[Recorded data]
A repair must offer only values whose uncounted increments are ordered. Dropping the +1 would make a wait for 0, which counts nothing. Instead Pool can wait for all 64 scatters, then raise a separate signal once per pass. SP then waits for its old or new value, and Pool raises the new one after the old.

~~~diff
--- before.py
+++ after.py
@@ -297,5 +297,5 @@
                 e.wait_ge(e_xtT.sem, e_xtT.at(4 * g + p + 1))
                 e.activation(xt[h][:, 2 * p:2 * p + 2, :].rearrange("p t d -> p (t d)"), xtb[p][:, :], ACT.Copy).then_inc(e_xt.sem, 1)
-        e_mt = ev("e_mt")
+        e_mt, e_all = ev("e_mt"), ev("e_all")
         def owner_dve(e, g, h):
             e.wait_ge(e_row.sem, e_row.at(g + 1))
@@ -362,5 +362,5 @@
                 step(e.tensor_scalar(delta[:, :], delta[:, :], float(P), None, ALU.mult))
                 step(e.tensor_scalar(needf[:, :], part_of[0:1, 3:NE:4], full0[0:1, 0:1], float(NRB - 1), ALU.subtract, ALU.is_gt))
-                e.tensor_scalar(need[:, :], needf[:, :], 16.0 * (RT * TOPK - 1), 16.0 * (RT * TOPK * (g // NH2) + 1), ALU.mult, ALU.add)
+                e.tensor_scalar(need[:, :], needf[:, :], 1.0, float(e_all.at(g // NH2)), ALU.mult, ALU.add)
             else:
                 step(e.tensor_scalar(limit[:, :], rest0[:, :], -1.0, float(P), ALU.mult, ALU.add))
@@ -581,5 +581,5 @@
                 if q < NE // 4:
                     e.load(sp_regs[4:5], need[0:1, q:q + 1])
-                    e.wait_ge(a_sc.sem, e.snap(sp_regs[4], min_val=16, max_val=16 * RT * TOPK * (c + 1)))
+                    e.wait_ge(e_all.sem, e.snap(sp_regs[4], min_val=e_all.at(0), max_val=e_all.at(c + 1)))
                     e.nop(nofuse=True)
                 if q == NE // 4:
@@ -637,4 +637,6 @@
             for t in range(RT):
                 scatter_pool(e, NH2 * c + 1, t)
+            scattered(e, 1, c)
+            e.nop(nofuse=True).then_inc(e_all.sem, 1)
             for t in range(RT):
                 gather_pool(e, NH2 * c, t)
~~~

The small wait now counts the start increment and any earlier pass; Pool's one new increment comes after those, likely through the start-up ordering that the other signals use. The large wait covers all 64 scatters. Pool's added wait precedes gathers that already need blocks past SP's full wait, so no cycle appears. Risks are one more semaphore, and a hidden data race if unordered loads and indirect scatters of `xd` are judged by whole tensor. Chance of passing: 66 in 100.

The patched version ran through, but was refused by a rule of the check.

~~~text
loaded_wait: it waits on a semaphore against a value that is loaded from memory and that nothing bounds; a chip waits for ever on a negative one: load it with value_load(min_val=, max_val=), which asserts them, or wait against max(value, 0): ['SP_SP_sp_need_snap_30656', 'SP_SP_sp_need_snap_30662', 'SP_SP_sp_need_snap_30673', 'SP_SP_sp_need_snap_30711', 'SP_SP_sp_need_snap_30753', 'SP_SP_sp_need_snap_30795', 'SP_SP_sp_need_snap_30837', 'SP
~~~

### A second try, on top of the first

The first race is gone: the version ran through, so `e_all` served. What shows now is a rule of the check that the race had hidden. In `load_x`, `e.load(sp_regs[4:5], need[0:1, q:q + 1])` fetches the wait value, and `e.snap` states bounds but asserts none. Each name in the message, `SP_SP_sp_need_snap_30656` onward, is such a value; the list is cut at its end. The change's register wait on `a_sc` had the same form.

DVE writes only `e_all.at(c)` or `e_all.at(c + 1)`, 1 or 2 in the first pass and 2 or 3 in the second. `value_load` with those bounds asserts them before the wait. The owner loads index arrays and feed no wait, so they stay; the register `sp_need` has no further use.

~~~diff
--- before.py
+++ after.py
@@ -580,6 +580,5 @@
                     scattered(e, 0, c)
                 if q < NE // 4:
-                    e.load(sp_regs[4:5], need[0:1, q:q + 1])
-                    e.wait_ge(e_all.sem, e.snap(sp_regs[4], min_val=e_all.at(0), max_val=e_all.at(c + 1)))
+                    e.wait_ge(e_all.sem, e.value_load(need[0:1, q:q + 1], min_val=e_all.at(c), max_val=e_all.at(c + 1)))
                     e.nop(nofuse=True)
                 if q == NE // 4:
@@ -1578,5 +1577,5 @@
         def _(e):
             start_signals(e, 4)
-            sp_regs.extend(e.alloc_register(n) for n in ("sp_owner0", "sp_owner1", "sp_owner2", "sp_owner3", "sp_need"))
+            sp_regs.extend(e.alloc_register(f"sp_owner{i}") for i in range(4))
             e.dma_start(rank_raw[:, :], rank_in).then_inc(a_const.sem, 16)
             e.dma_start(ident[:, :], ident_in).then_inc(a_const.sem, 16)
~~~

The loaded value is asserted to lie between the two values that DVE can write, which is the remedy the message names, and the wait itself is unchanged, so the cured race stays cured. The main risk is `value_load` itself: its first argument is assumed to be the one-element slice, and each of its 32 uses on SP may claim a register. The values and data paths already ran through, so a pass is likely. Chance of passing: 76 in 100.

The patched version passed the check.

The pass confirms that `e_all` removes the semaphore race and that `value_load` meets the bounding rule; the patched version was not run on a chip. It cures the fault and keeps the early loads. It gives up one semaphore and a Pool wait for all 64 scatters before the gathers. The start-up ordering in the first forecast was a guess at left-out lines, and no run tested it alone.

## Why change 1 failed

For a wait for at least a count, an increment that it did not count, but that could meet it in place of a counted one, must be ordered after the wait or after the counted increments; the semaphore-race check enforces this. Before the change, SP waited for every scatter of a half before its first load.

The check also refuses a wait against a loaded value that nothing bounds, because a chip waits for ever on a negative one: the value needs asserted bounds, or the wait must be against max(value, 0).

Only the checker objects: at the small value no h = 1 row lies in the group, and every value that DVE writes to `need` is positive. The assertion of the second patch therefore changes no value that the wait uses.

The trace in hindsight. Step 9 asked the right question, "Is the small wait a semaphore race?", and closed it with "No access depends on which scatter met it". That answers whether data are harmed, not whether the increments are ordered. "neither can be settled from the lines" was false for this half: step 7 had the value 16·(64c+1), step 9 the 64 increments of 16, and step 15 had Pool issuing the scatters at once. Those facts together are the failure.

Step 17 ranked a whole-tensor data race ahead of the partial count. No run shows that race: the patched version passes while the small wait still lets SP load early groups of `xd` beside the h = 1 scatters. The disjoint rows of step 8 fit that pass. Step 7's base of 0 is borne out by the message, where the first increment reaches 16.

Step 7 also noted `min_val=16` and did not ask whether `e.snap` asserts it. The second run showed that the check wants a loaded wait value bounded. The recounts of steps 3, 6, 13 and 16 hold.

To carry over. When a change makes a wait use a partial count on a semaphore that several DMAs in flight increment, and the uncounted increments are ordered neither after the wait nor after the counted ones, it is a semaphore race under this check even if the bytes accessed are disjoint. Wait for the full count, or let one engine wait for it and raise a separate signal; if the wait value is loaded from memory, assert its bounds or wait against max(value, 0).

→ Aim of the task: Go through the records and output them all, word for word.

→ Exercise solution:
A repair must offer only values whose uncounted increments are ordered. Dropping the +1 would make a wait for 0, which counts nothing. Instead Pool can wait for all 64 scatters, then raise a separate signal once per pass. SP then waits for its old or new value, and Pool raises the new one after the old.

~~~diff
--- before.py
+++ after.py
@@ -297,5 +297,5 @@
                 e.wait_ge(e_xtT.sem, e_xtT.at(4 * g + p + 1))
                 e.activation(xt[h][:, 2 * p:2 * p + 2, :].rearrange("p t d -> p (t d)"), xtb[p][:, :], ACT.Copy).then_inc(e_xt.sem, 1)
-        e_mt = ev("e_mt")
+        e_mt, e_all = ev("e_mt"), ev("e_all")
         def owner_dve(e, g, h):
             e.wait_ge(e_row.sem, e_row.at(g + 1))
@@ -362,5 +362,5 @@
                 step(e.tensor_scalar(delta[:, :], delta[:, :], float(P), None, ALU.mult))
                 step(e.tensor_scalar(needf[:, :], part_of[0:1, 3:NE:4], full0[0:1, 0:1], float(NRB - 1), ALU.subtract, ALU.is_gt))
-                e.tensor_scalar(need[:, :], needf[:, :], 16.0 * (RT * TOPK - 1), 16.0 * (RT * TOPK * (g // NH2) + 1), ALU.mult, ALU.add)
+                e.tensor_scalar(need[:, :], needf[:, :], 1.0, float(e_all.at(g // NH2)), ALU.mult, ALU.add)
             else:
                 step(e.tensor_scalar(limit[:, :], rest0[:, :], -1.0, float(P), ALU.mult, ALU.add))
@@ -581,5 +581,5 @@
                 if q < NE // 4:
                     e.load(sp_regs[4:5], need[0:1, q:q + 1])
-                    e.wait_ge(a_sc.sem, e.snap(sp_regs[4], min_val=16, max_val=16 * RT * TOPK * (c + 1)))
+                    e.wait_ge(e_all.sem, e.snap(sp_regs[4], min_val=e_all.at(0), max_val=e_all.at(c + 1)))
                     e.nop(nofuse=True)
                 if q == NE // 4:
@@ -637,4 +637,6 @@
             for t in range(RT):
                 scatter_pool(e, NH2 * c + 1, t)
+            scattered(e, 1, c)
+            e.nop(nofuse=True).then_inc(e_all.sem, 1)
             for t in range(RT):
                 gather_pool(e, NH2 * c, t)
~~~

The small wait now counts the start increment and any earlier pass; Pool's one new increment comes after those, likely through the start-up ordering that the other signals use. The large wait covers all 64 scatters. Pool's added wait precedes gathers that already need blocks past SP's full wait, so no cycle appears. Risks are one more semaphore, and a hidden data race if unordered loads and indirect scatters of `xd` are judged by whole tensor. Chance of passing: 66 in 100.

The patched version ran through, but was refused by a rule of the check.

~~~text
loaded_wait: it waits on a semaphore against a value that is loaded from memory and that nothing bounds; a chip waits for ever on a negative one: load it with value_load(min_val=, max_val=), which asserts them, or wait against max(value, 0): ['SP_SP_sp_need_snap_30656', 'SP_SP_sp_need_snap_30662', 'SP_SP_sp_need_snap_30673', 'SP_SP_sp_need_snap_30711', 'SP_SP_sp_need_snap_30753', 'SP_SP_sp_need_snap_30795', 'SP_SP_sp_need_snap_30837', 'SP
~~~

### A second try, on top of the first

The first race is gone: the version ran through, so `e_all` served. What shows now is a rule of the check that the race had hidden. In `load_x`, `e.load(sp_regs[4:5], need[0:1, q:q + 1])` fetches the wait value, and `e.snap` states bounds but asserts none. Each name in the message, `SP_SP_sp_need_snap_30656` onward, is such a value; the list is cut at its end. The change's register wait on `a_sc` had the same form.

DVE writes only `e_all.at(c)` or `e_all.at(c + 1)`, 1 or 2 in the first pass and 2 or 3 in the second. `value_load` with those bounds asserts them before the wait. The owner loads index arrays and feed no wait, so they stay; the register `sp_need` has no further use.

~~~diff
--- before.py
+++ after.py
@@ -580,6 +580,5 @@
                     scattered(e, 0, c)
                 if q < NE // 4:
-                    e.load(sp_regs[4:5], need[0:1, q:q + 1])
-                    e.wait_ge(e_all.sem, e.snap(sp_regs[4], min_val=e_all.at(0), max_val=e_all.at(c + 1)))
+                    e.wait_ge(e_all.sem, e.value_load(need[0:1, q:q + 1], min_val=e_all.at(c), max_val=e_all.at(c + 1)))
                     e.nop(nofuse=True)
                 if q == NE // 4:
@@ -1578,5 +1577,5 @@
         def _(e):
             start_signals(e, 4)
-            sp_regs.extend(e.alloc_register(n) for n in ("sp_owner0", "sp_owner1", "sp_owner2", "sp_owner3", "sp_need"))
+            sp_regs.extend(e.alloc_register(f"sp_owner{i}") for i in range(4))
             e.dma_start(rank_raw[:, :], rank_in).then_inc(a_const.sem, 16)
             e.dma_start(ident[:, :], ident_in).then_inc(a_const.sem, 16)
~~~

The loaded value is asserted to lie between the two values that DVE can write, which is the remedy the message names, and the wait itself is unchanged, so the cured race stays cured. The main risk is `value_load` itself: its first argument is assumed to be the one-element slice, and each of its 32 uses on SP may claim a register. The values and data paths already ran through, so a pass is likely. Chance of passing: 76 in 100.

The patched version passed the check.

The pass confirms that `e_all` removes the semaphore race and that `value_load` meets the bounding rule; the patched version was not run on a chip. It cures the fault and keeps the early loads. It gives up one semaphore and a Pool wait for all 64 scatters before the gathers. The start-up ordering in the first forecast was a guess at left-out lines, and no run tested it alone.

## Why change 1 failed

For a wait for at least a count, an increment that it did not count, but that could meet it in place of a counted one, must be ordered after the wait or after the counted increments; the semaphore-race check enforces this. Before the change, SP waited for every scatter of a half before its first load.

The check also refuses a wait against a loaded value that nothing bounds, because a chip waits for ever on a negative one: the value needs asserted bounds, or the wait must be against max(value, 0).

Only the checker objects: at the small value no h = 1 row lies in the group, and every value that DVE writes to `need` is positive. The assertion of the second patch therefore changes no value that the wait uses.

The trace in hindsight. Step 9 asked the right question, "Is the small wait a semaphore race?", and closed it with "No access depends on which scatter met it". That answers whether data are harmed, not whether the increments are ordered. "neither can be settled from the lines" was false for this half: step 7 had the value 16·(64c+1), step 9 the 64 increments of 16, and step 15 had Pool issuing the scatters at once. Those facts together are the failure.

Step 17 ranked a whole-tensor data race ahead of the partial count. No run shows that race: the patched version passes while the small wait still lets SP load early groups of `xd` beside the h = 1 scatters. The disjoint rows of step 8 fit that pass. Step 7's base of 0 is borne out by the message, where the first increment reaches 16.

Step 7 also noted `min_val=16` and did not ask whether `e.snap` asserts it. The second run showed that the check wants a loaded wait value bounded. The recounts of steps 3, 6, 13 and 16 hold.

To carry over. When a change makes a wait use a partial count on a semaphore that several DMAs in flight increment, and the uncounted increments are ordered neither after the wait nor after the counted ones, it is a semaphore race under this check even if the bytes accessed are disjoint. Wait for the full count, or let one engine wait for it and raise a separate signal; if the wait value is loaded from memory, assert its bounds or wait against max(value, 0).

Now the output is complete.